Anschließend können die beiden Container erstellt und gestartet werden:
# cd /home/pi/node-red
# docker-compose up -d
# cd /home/pi/rhasspy
# docker-compose up -d
Eventuell fehlende Netzwerke müssen noch erstellt werden:
# docker network create node-red_default
# docker network create rhasspy_default
Der erste Start
Anschließend sollte die Node-RED Web-Oberfläche (http://ip-adresse:1880) eine leere Übersicht anzeigen:
Die Web-Oberfläche lässt sich mit einem Passwort versehen bzw. deaktivieren – entsprechende Hinweise hierzu finden sich in der offiziellen Dokumentation.

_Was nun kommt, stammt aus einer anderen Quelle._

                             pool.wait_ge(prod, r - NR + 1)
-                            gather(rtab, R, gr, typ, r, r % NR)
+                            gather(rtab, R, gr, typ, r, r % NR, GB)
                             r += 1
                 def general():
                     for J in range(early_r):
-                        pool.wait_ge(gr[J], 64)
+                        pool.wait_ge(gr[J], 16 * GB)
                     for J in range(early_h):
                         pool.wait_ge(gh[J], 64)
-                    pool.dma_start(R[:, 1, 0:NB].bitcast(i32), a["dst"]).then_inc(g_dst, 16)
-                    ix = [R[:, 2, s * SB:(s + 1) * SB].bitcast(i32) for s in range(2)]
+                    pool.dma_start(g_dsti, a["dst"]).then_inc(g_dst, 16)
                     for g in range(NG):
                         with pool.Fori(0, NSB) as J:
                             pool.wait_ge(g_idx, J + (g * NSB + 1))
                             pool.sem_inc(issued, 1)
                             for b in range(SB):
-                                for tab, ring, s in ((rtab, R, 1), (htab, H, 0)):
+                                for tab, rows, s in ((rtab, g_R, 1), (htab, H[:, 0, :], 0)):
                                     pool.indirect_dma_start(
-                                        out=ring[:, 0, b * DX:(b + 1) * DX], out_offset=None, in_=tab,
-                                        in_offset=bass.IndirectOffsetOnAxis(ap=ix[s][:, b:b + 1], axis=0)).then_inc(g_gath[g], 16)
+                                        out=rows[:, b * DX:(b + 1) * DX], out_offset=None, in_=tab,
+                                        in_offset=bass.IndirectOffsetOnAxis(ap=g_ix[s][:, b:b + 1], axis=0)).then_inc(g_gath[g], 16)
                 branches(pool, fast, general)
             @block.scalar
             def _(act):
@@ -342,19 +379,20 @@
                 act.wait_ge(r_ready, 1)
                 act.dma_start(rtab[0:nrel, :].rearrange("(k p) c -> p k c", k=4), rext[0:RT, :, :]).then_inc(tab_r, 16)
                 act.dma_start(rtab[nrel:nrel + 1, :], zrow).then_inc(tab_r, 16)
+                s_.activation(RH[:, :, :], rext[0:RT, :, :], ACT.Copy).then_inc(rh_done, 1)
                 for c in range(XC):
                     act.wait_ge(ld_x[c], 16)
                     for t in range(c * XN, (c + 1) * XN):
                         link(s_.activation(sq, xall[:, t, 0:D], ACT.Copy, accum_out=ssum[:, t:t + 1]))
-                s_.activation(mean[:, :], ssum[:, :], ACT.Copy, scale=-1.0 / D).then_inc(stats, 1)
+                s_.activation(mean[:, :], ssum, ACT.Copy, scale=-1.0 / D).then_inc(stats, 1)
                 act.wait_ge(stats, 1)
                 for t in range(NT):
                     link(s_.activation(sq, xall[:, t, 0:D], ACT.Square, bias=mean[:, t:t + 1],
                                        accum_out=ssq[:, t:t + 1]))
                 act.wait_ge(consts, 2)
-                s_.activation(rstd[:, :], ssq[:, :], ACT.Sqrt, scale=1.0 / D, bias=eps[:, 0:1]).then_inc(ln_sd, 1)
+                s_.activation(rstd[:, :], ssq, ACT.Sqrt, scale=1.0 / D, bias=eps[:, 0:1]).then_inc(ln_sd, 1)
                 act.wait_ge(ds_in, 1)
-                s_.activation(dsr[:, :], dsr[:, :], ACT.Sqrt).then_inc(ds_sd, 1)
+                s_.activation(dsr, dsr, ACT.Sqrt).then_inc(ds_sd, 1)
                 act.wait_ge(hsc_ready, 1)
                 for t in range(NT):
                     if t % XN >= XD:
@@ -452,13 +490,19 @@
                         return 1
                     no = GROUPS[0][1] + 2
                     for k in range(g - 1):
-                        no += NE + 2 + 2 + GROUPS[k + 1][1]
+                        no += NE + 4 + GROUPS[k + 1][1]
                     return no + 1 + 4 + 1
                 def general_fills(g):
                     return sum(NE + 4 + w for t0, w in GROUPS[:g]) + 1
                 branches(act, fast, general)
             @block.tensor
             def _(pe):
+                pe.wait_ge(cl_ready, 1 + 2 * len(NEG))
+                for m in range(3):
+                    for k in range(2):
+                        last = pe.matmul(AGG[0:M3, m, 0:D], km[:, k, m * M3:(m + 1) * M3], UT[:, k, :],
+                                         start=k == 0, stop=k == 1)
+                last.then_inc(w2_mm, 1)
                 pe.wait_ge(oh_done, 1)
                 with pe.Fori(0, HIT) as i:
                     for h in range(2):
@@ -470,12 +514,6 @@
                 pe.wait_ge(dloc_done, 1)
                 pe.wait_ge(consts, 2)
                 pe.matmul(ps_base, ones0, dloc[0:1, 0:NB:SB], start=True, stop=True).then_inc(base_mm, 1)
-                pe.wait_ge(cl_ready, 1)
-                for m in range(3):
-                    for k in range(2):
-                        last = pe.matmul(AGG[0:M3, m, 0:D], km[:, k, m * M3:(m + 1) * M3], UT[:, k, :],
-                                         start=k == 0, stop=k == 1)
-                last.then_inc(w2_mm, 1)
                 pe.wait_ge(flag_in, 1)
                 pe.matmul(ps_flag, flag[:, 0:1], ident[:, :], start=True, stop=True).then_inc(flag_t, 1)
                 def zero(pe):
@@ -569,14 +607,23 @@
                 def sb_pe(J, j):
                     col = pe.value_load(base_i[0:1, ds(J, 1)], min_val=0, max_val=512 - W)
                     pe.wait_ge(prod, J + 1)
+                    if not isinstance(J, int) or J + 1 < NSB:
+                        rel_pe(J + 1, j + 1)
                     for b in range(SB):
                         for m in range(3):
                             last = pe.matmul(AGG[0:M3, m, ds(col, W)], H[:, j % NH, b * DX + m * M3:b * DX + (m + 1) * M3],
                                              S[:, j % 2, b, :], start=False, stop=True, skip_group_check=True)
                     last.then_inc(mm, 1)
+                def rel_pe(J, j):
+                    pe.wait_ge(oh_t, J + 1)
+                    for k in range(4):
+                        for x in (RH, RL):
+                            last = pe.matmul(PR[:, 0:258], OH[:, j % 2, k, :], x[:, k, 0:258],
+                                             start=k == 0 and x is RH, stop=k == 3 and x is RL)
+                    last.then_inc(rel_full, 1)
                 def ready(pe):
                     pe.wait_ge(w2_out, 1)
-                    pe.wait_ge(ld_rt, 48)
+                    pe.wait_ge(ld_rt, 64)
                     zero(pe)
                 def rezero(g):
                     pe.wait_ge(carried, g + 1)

Nach dem ersten Aufruf der Rhasspy-Oberfläche (http://ip-addresse:12101) erscheint ein Hinweis über benötigte Dateien, die heruntergeladen werden müssen:
Hierbei handelt es sich hauptsächlich um sprachspezifische Profile und Wörterbücher. Nach einem Klick auf Problems sind noch weitere fehlende Dateien zu sehen – weil der Assistent noch nicht trainiert wurde. Mit einem Klick auf Train wird das behoben.
Ausblick
Im ersten Teil der Artikelserie haben wir uns einen groben Überblick über die Software-Vielfalt verschafft und zwei grundlegende Komponenten für einen Sprachassistenten installiert: Node-RED und Rhasspy. Der nächste Teil dreht sich ganz um den weiteren Aufbau des Konstrukts und die Verknüpfung der benötigten Komponenten.